The canonical hot loop
sequenceDiagram
participant App
participant VB as BatchBuffer
participant GL as GL / GPU
Note over App,GL: Renderer init (once)
App->>VB: new BatchBuffer({ maxVertices, layout })
VB-->>App: hoist f32, u32, stride, offsets as locals
App->>GL: bufferData(null, DYNAMIC_DRAW)
loop Every frame
App->>VB: reset()
App->>VB: ensureCapacity(n)
Note over App: let c = vb.count
loop Per vertex
App->>VB: f32[c*s + P] = x, ...
App->>VB: u32[c*s + C] = rgba
Note over App: c++
end
App->>VB: vb.count = c
App->>GL: bufferSubData(0, vb.u8, 0, vb.byteLength)
App->>GL: drawArrays(..., vb.count)
endWhy hoist vb.count to a local?
The inline pattern (vb.count++ inside the loop) is 20–30% slower than hoisting the counter into a let:
| Pattern | 40k verts/frame | Notes |
|---|---|---|
| vb.count++ inline | ~0.21 ms | simpler, perfectly fine for small loops |
| Hoisted let n = vb.count | ~0.16 ms | recommended for tight inner loops |
The JITs are good at optimising indexed typed-array access but less good at property access through this. Moving count to a local lets the register allocator do its job.
Case study: a Tiled tilemap renderer
We rendered the same 64 × 64 Tiled tilemap (two layers: ground + decoration ≈ 8 000 visible tiles → ~49 000 vertices per frame) three ways, on the same WebGL 2 pipeline.

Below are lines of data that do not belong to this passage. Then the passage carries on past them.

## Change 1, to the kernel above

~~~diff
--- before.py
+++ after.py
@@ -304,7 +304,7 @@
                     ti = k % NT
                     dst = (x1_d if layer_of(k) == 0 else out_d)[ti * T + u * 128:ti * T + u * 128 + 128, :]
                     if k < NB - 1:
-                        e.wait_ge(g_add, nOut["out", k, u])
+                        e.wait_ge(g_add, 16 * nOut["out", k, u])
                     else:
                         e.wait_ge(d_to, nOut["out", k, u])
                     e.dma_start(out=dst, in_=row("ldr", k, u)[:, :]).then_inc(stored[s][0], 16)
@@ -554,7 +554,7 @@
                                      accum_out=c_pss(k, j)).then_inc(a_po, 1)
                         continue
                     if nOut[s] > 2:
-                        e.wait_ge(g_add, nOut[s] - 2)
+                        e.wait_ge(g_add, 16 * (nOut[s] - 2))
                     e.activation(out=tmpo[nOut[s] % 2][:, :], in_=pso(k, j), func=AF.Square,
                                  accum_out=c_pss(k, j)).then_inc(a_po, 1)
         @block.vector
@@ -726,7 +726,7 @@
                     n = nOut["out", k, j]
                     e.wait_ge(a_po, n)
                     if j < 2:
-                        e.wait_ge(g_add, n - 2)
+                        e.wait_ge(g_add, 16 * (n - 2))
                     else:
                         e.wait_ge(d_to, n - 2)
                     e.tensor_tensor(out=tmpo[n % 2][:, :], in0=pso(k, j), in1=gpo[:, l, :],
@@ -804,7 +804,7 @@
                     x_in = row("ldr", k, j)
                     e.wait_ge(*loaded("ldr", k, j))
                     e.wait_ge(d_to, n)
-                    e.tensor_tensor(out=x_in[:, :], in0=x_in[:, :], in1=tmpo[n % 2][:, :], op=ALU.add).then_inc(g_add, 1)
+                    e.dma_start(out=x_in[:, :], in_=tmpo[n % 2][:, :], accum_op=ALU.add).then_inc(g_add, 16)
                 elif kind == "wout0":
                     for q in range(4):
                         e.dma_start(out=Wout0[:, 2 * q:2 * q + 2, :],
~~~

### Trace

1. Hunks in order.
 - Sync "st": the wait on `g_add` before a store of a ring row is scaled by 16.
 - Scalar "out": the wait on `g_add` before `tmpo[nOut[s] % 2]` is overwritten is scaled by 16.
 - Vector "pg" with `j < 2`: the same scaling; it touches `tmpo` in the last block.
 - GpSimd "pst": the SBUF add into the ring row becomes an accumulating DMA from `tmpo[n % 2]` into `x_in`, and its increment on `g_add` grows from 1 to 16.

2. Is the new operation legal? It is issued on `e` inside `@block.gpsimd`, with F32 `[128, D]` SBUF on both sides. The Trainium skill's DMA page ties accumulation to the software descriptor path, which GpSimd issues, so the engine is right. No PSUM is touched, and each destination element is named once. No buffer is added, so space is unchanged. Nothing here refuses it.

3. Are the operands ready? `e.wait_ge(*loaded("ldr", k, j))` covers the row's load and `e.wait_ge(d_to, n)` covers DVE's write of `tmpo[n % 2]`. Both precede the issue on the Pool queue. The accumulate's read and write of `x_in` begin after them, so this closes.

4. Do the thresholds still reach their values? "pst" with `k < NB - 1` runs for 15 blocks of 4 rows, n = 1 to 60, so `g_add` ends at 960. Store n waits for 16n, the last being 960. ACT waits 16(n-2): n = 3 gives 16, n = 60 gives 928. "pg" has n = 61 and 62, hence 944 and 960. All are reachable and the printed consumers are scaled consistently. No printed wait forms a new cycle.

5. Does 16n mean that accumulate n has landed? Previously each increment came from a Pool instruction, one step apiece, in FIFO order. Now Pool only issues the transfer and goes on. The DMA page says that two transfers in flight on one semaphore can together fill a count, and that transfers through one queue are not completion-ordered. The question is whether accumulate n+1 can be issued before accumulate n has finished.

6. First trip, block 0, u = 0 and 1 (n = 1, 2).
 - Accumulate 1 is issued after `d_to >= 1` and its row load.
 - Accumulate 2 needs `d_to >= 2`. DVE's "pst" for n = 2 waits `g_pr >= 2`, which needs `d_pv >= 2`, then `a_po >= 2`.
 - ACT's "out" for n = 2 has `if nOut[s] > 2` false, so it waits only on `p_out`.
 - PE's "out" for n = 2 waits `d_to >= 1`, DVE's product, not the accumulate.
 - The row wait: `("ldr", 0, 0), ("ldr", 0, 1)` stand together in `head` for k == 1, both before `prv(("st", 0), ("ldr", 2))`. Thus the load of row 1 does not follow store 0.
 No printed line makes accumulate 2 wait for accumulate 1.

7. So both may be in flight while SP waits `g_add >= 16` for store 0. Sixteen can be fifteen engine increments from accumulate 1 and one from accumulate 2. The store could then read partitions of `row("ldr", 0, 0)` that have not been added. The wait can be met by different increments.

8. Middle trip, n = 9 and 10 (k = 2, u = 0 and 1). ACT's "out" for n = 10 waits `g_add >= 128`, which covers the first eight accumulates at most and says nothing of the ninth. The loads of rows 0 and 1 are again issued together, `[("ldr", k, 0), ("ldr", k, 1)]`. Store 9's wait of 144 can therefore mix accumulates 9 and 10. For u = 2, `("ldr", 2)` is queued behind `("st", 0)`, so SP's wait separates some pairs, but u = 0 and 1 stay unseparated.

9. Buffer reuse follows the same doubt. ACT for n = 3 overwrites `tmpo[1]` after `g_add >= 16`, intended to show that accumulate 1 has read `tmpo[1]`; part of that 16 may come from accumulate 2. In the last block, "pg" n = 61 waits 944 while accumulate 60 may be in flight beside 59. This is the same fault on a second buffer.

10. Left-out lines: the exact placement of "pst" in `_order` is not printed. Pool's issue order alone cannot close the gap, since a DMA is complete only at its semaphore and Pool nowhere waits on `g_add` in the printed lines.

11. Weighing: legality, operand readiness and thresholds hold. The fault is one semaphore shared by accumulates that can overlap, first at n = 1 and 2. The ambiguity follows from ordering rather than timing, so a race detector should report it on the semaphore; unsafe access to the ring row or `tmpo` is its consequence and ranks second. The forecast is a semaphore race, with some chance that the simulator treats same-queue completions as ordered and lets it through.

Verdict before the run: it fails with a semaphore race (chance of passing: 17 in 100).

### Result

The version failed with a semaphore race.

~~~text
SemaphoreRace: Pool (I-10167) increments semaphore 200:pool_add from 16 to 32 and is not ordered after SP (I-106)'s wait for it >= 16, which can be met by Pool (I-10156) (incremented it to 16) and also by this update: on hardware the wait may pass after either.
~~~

The only change is the vertex-emit function — the GL state, shaders, texture, and draw call are identical.
You can run this live: open example/tilemap-demo.html and toggle between modes in the sidebar.
Map format
Stock Tiled JSON schema:
{
"width": 64, "height": 64,
"tilewidth": 32, "tileheight": 32,
"layers": [
{ "type": "tilelayer", "name": "ground", "data": [/* 4096 gids */] },
{ "type": "tilelayer", "name": "decoration", "data": [/* 4096 gids */] }
],
"tilesets": [{ "firstgid": 1, "columns": 8, "tilewidth": 32, "tileheight": 32 }]
}data is a flat array of GIDs (1-indexed, 0 = empty). The demo parses this exactly as Tiled exports it.
The three renderers
1. Array-of-objects (the first draft):
function emitAoO(tiles) {
const verts = [];
for (const t of tiles) {
verts.push({ x: t.x, y: t.y, u: t.u0, v: t.v0, color: 0xffffffff });
// ... 5 more per quad
}
const buf = new ArrayBuffer(verts.length * 20);
const f32 = new Float32Array(buf), u32 = new Uint32Array(buf);
for (let i = 0; i < verts.length; i++) { /* flatten */ }
gl.bufferSubData(gl.ARRAY_BUFFER, 0, new Uint8Array(buf));
}2. Naive typed array (fresh per frame):
function emitNaive(tiles) {
const buf = new ArrayBuffer(tiles.length * 6 * 20);
const f32 = new Float32Array(buf), u32 = new Uint32Array(buf);
/* fill in loop */
gl.bufferSubData(gl.ARRAY_BUFFER, 0, new Uint8Array(buf));
}3. BatchBuffer:
const vb = new BatchBuffer({ maxVertices: MAX_TILES * 6, layout: LAYOUT });
const f32 = vb.f32, u32 = vb.u32;
const s = vb.strideF32, P = vb.offsetF32('pos'), U = vb.offsetF32('uv'), C = vb.offsetU32('color');
function emitBatched(tiles) {
vb.reset();
vb.ensureCapacity(tiles.length * 6);
let n = vb.count;
for (const t of tiles) { /* write 6 verts, n += 6 */ }
vb.count = n;
gl.bufferSubData(gl.ARRAY_BUFFER, 0, vb.u8, 0, vb.byteLength);
}Results
Measured on Node 20 / M2 class, median of 5 runs × 120 frames @ 40 000 vertices/frame. Re-run npm run bench to get numbers on your own hardware — the ratios are stable across platforms.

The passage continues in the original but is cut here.